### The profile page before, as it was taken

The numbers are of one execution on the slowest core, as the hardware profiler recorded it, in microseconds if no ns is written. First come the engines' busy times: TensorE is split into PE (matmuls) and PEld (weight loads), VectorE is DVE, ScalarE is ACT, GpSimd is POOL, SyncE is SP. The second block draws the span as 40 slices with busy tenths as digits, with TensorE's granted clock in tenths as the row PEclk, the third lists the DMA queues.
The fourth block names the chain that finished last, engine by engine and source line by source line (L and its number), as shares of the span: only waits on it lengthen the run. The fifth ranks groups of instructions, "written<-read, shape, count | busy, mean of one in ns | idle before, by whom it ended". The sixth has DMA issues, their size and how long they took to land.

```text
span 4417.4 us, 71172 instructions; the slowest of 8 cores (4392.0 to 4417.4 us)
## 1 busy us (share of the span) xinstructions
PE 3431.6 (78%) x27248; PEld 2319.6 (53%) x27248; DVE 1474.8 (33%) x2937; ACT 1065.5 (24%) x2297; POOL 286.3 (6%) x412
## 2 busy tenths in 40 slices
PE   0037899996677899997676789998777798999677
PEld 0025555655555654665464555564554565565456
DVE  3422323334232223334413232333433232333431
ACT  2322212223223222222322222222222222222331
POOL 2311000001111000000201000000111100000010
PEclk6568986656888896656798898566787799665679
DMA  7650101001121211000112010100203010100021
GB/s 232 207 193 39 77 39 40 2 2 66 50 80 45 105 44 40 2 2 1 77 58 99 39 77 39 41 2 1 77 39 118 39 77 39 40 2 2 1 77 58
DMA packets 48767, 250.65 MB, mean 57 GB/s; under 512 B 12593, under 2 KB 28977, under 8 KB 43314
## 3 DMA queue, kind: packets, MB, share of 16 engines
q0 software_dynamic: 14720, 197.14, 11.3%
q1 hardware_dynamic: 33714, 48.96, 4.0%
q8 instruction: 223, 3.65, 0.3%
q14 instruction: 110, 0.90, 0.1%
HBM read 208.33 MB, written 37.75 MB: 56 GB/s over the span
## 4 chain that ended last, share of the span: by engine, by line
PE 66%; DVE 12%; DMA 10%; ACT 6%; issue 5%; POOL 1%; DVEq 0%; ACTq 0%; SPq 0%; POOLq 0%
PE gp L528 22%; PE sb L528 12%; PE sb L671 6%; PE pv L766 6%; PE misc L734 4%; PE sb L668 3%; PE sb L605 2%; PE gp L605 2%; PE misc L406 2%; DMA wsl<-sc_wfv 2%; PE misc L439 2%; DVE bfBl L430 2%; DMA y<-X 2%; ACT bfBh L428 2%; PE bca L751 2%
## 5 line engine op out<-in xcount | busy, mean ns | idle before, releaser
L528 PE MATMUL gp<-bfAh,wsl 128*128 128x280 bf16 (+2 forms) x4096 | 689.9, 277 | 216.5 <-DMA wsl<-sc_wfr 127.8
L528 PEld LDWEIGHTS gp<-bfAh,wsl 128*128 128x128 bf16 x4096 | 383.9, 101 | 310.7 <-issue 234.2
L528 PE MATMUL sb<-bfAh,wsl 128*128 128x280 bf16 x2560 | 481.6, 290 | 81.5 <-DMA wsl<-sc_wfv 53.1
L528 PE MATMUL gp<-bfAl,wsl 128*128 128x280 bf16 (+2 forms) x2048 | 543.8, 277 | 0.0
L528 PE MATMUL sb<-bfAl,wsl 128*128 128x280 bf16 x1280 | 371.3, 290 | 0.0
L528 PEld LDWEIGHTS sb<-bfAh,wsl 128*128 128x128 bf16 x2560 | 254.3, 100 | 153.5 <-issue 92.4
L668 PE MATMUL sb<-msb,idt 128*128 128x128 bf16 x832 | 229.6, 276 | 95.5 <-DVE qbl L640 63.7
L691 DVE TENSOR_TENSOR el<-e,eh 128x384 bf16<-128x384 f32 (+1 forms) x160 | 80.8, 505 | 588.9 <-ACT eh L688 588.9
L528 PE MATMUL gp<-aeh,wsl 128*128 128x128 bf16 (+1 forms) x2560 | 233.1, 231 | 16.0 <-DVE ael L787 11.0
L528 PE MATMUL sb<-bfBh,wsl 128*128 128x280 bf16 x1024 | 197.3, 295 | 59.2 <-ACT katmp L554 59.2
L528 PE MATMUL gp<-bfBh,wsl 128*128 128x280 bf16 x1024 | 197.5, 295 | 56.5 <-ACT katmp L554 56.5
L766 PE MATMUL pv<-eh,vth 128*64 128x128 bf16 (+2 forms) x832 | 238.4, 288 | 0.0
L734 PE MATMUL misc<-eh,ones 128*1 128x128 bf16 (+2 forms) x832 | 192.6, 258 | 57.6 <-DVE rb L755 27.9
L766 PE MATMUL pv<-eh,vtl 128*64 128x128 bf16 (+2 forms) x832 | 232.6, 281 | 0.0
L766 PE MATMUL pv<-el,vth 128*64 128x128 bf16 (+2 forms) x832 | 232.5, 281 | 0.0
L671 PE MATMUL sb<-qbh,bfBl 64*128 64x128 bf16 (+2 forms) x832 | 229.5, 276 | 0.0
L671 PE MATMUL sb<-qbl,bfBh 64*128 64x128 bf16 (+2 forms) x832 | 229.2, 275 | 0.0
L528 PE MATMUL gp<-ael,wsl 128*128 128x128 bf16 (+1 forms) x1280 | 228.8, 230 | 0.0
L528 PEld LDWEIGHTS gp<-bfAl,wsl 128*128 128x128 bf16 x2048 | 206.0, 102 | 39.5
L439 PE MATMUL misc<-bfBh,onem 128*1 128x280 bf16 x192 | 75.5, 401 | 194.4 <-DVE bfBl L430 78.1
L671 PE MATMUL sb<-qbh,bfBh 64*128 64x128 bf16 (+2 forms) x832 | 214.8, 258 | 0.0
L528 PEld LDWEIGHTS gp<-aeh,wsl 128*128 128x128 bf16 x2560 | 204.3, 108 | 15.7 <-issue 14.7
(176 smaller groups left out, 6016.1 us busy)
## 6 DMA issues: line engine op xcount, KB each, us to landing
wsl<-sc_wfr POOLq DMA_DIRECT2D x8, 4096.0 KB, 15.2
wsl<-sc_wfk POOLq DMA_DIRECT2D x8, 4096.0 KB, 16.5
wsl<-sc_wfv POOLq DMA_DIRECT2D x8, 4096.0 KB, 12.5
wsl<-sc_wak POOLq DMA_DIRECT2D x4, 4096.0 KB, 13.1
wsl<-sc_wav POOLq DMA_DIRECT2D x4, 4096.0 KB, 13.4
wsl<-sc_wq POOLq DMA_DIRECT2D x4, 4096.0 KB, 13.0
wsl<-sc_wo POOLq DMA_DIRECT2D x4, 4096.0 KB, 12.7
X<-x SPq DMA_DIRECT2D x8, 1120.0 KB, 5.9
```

▶ [WHAT IS NEEDED]:
Where a line of the entries holds the string "LDWEIGHTS", include it in the count, and give only the final number.

▶ [WRITTEN SOLUTION]:
4